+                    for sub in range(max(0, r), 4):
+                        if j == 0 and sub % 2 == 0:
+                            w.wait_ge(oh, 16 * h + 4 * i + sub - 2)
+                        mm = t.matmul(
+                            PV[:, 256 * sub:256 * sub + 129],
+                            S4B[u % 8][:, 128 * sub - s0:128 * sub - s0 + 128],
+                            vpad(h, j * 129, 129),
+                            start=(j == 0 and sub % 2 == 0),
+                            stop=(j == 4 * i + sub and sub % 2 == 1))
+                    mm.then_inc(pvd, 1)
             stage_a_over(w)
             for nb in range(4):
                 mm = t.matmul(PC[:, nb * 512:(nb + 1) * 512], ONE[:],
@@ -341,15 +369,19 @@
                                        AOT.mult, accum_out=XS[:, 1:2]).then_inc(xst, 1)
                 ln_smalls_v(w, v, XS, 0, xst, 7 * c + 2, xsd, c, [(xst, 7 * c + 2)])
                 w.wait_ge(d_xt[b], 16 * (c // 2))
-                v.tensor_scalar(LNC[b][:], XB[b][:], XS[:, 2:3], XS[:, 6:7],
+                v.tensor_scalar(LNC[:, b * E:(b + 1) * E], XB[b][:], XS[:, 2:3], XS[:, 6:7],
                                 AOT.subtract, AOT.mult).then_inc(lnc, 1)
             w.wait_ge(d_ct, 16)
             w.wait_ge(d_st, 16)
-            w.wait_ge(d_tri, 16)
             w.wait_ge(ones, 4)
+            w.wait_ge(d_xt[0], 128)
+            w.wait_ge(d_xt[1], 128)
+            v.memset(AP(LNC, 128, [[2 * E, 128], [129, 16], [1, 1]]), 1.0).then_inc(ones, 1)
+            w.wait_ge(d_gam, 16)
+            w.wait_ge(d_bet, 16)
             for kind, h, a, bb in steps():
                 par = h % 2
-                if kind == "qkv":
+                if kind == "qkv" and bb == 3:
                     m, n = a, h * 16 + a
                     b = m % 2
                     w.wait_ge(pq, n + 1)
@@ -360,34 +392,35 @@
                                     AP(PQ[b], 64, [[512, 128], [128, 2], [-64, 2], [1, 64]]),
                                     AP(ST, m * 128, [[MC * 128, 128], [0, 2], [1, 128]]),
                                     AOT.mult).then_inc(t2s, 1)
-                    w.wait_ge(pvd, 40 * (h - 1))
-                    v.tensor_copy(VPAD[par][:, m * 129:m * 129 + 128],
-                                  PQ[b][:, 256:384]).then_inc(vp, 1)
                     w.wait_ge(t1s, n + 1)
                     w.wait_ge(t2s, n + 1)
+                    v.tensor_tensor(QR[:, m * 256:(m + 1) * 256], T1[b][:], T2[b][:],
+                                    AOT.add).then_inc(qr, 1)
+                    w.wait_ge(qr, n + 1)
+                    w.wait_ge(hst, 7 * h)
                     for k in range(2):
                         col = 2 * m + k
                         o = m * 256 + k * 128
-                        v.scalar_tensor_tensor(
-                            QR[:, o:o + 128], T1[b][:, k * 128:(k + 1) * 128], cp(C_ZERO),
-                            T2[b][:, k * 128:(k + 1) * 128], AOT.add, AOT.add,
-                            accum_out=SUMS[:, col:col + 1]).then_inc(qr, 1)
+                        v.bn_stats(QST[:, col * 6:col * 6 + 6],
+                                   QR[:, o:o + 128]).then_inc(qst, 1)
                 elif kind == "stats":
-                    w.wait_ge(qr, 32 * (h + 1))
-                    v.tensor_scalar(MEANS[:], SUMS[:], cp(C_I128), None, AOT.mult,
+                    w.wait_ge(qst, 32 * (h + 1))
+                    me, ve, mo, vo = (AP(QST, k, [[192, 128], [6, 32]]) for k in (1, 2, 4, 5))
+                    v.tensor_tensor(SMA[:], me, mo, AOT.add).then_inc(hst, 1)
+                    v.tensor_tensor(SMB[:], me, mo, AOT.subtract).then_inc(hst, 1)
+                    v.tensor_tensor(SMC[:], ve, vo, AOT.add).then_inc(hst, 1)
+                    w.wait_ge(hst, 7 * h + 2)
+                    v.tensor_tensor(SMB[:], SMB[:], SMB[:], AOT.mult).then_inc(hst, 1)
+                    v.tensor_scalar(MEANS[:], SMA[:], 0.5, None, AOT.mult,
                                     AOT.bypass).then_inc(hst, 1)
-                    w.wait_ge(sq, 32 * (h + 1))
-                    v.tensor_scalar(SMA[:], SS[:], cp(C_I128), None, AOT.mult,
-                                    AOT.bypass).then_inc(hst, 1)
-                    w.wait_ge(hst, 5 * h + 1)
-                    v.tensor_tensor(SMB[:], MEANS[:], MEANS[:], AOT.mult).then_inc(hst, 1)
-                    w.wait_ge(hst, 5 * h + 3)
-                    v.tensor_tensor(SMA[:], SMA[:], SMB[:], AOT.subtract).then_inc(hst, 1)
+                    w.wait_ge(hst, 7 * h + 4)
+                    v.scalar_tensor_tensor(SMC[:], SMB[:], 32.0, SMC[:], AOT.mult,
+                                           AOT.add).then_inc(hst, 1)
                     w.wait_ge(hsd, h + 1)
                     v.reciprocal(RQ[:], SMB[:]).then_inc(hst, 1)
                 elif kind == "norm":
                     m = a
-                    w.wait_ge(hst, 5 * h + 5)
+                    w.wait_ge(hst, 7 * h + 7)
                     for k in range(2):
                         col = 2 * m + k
^^^^^^^^
#### [Exercise requirements]
Pull out each line of the listing that holds the string "None".

#### [Task output]
-                    v.tensor_scalar(MEANS[:], SUMS[:], cp(C_I128), None, AOT.mult,
+                    v.tensor_scalar(MEANS[:], SMA[:], 0.5, None, AOT.mult,
-                    v.tensor_scalar(SMA[:], SS[:], cp(C_I128), None, AOT.mult,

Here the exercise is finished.